Kempf seems to have set himself the objective of bringing some news to the music, not least in the speed department--and he is certainly trying hard. Well, if there is any music where news for the sake of it is anything but needed, Chopin's Ballades fit the bill. The First Ballade is so chopped up by erratic tempo shifts (just try the initial G minor section and you will find more tempos leading up to the E-flat major second section than in most other versions of the entire piece), accents and dynamics that its brilliant layout and melodic line become barely recognisable. The Second Ballade indeed gets a speedy rendition of the A minor sections (especially the Coda); compared with Kissin, who delivers at least as much drama, Kempf sounds squarely one-dimensional. The Third Ballade is at least well paced (I personally favour a rather more flowing speed than my references); otherwise, its jolly sonorities are too often turned into ill-integrated showcases. The Fourth Ballade remains at a superficially virtuosic level--miles away from the depth rendered by Demidenko and Ohlsson.



As to the fillers, the outwardly virtuosic Andante spianato and Grande Polonaise proves the disc's most successful piece in the hands of Kempf, in fact one of the most brilliant accounts in memory--alone more than worthy of the second star. The ubiquitous Fantaisie-Impromptu leaves a very short-lived and flashy impression. The late Op 61 masterpiece is simply too complex for Kempf's exaggerated and forced trying.



Even if Kempf's Chopin Ballades is a safe non-recommendation, I haven't given up on him. What distinguishes him from the likes of Li and Lang is that he has a refreshingly personal voice, if not yet fully developed. The recorded sound captured at Nybrokajen 11 in Stockholm is about as good as you are likely to get with a Yamaha instrument.



TIMINGS: Ballades--8:25, 6:37, 6:44, 9:31; Op 22--13:04; Op 61--11:17; Op 66--4:27"
Freddy plays Chopin: youth, daring, and a young man's love
Dan Fee | Berkeley, CA USA | 08/30/2003
(5 out of 5 stars)

"It is said the Russian audiences were outraged in the Tchaikovsky competition when Freddy Kempf came out third. One of my former teachers told me that the Russians often like to idolize their favorites among pianists, like teens idolize rock stars. But given the myriad numbers of contenders in both camps, one might hesitate to inquire further. Many critics have praised Freddy for his daring approach to the piano, while suggesting that what makes perfectly good sense for a newly minted player on the concert stage may frequently be less attractive in a CD recording that will get repeated hearings.
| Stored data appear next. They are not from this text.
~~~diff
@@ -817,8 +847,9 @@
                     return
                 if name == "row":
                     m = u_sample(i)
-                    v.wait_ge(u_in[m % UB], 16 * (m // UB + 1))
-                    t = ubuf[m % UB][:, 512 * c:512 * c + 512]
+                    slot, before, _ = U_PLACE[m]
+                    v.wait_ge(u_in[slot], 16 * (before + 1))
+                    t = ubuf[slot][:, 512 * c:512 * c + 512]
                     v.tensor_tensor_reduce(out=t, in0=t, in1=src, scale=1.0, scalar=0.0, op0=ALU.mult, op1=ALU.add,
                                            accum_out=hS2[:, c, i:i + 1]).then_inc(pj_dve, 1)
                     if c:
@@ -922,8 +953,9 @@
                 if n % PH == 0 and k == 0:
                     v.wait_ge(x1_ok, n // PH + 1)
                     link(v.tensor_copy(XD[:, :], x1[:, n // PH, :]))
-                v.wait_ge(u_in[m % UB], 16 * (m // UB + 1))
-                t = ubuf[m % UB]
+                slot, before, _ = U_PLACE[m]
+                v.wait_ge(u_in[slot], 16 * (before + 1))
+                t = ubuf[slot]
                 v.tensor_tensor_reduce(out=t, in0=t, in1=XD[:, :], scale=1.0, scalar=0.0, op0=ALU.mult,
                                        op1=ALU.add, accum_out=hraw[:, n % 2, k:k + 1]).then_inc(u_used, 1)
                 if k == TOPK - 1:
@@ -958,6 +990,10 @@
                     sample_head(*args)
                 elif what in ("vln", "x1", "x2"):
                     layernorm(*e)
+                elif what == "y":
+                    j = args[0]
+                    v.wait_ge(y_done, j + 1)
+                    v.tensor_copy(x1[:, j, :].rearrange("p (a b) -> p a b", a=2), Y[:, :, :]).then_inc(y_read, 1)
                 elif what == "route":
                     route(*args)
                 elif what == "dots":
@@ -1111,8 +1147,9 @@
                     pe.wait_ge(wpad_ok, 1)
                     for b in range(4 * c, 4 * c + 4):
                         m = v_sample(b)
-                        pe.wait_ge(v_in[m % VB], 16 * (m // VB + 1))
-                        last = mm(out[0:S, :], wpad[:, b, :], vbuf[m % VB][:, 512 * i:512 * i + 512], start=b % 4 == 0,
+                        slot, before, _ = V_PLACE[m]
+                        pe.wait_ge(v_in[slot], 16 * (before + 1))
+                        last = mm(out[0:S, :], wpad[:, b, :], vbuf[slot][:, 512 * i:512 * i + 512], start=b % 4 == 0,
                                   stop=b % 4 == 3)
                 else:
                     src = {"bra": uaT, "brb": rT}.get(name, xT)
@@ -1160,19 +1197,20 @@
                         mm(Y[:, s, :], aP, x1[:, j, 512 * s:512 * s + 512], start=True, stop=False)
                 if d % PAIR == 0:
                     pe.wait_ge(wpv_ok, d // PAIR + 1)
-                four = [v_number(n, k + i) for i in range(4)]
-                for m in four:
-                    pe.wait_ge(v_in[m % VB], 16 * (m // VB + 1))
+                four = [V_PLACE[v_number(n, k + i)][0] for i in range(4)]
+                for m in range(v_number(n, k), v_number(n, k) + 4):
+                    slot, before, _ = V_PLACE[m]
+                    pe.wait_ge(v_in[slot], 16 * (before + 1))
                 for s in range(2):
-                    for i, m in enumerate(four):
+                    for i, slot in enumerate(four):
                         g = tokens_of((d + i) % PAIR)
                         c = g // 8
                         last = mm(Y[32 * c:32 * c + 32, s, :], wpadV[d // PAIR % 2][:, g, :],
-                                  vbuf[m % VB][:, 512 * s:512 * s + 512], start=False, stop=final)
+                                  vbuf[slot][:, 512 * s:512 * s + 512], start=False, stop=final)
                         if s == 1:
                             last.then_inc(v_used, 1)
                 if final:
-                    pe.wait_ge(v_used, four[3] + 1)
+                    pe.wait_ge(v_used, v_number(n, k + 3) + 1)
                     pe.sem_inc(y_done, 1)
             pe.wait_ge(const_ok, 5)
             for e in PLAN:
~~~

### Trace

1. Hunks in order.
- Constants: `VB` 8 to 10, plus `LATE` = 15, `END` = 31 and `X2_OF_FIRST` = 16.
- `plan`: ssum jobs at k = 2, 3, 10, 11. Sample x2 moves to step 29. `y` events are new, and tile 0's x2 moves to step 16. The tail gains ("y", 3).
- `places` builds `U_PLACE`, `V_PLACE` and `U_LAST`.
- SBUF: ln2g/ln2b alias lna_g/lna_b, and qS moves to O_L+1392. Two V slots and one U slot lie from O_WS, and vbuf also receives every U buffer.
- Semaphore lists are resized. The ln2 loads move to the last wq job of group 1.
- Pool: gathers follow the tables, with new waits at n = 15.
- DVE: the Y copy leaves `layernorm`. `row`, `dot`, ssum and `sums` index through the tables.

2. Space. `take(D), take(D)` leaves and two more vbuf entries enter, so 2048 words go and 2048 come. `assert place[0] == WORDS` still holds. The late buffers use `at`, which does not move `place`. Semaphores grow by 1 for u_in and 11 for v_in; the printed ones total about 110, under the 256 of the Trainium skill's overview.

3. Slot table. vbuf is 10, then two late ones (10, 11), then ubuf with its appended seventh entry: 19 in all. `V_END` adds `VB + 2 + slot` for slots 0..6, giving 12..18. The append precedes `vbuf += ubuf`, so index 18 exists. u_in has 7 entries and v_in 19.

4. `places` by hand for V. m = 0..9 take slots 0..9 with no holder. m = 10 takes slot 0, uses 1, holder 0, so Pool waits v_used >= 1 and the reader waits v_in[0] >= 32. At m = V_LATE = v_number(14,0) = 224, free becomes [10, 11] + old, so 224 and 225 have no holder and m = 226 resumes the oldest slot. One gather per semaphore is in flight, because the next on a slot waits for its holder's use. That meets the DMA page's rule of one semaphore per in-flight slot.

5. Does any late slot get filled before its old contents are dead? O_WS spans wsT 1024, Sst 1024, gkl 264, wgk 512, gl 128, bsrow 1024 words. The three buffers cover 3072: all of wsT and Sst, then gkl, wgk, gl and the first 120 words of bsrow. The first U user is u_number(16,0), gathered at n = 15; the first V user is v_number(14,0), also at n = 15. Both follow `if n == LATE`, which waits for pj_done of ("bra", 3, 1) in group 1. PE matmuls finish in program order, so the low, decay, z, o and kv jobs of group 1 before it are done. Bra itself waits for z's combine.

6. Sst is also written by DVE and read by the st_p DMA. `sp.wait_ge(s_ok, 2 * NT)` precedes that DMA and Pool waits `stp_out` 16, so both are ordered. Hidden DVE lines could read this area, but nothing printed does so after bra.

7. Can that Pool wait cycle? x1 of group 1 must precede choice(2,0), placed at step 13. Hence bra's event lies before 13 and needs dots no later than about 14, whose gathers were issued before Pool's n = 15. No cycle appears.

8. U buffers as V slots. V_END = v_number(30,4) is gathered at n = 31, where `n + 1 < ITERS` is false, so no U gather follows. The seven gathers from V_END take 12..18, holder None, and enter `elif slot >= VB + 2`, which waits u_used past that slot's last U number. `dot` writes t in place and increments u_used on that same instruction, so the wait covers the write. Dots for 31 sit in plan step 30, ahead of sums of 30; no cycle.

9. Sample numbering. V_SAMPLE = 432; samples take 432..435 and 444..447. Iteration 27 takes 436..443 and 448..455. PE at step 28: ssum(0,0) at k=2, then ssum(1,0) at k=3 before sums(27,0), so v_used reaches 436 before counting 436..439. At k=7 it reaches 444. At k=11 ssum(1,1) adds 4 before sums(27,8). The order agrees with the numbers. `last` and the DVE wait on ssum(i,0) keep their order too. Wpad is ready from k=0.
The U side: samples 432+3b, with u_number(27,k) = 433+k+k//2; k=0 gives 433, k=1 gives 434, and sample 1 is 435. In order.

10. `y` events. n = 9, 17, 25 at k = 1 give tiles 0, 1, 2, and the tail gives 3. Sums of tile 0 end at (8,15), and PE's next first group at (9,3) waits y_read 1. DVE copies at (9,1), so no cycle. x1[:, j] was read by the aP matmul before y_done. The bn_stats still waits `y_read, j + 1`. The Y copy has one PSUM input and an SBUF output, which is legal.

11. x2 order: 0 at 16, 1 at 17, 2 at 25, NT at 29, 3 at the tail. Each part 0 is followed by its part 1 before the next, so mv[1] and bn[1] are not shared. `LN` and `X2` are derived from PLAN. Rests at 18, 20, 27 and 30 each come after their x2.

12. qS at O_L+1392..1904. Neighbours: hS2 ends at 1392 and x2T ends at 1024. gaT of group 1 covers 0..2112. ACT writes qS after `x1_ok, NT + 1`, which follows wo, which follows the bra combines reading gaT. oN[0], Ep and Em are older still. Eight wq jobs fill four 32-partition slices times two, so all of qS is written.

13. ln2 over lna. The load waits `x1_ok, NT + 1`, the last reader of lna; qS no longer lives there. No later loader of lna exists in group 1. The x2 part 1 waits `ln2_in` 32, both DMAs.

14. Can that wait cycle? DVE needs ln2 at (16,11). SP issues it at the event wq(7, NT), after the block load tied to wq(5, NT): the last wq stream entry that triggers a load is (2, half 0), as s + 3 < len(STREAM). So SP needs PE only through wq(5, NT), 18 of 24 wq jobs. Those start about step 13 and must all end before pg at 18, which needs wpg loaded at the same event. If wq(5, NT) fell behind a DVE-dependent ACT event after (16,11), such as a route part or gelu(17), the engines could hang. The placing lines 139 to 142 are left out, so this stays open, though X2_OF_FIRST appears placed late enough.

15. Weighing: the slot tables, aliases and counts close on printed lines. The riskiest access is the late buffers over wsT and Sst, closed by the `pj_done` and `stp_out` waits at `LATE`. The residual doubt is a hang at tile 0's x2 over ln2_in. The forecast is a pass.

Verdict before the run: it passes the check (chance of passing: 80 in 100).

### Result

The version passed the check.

My own view is that you should just appreciate Mr. Kempf for what he is, on this recording. That is, he is clearly a physically gifted young pianist who has grown up, loving the music he plays and has now chosen to record. His approach to the sheer sound worlds of the keyboard is large, big-hearted, and not afraid to take risks. Few among the young lions of the piano who are on current display seem to care more for the music, and less for their own special identities, than this Freddy does. When he plays, you hear Chopin. He has enough technique to bring off almost everything his musical imagination conceives, especially in these dramatic four Ballades, two polonaise, and the fantasy-impromptu. A grand sweep characterizes all. Nothing is timid. No salon music is going on in this CD. If you like Chopin as background music for daydreaming, or reading, or cram-studying for that next mid-term; this is not your man. You will probably abandon the daydream or the book or the cuneiform scribbles that fell all over the page while you tried to keep up with Professor xyz; instead you will likely be carried away, onto the wide and even cosmic vistas that Chopin could open up, all the while he was claiming to be just a displaced Polish patriot who lived in exile among the Parisian cognoscenti. Fasten your seatbelts, then, and do not exit until the Cd has come to a complete and full stop. Then you can be the judge of whether or not you want to play it, all over again. Recommended, man, and music."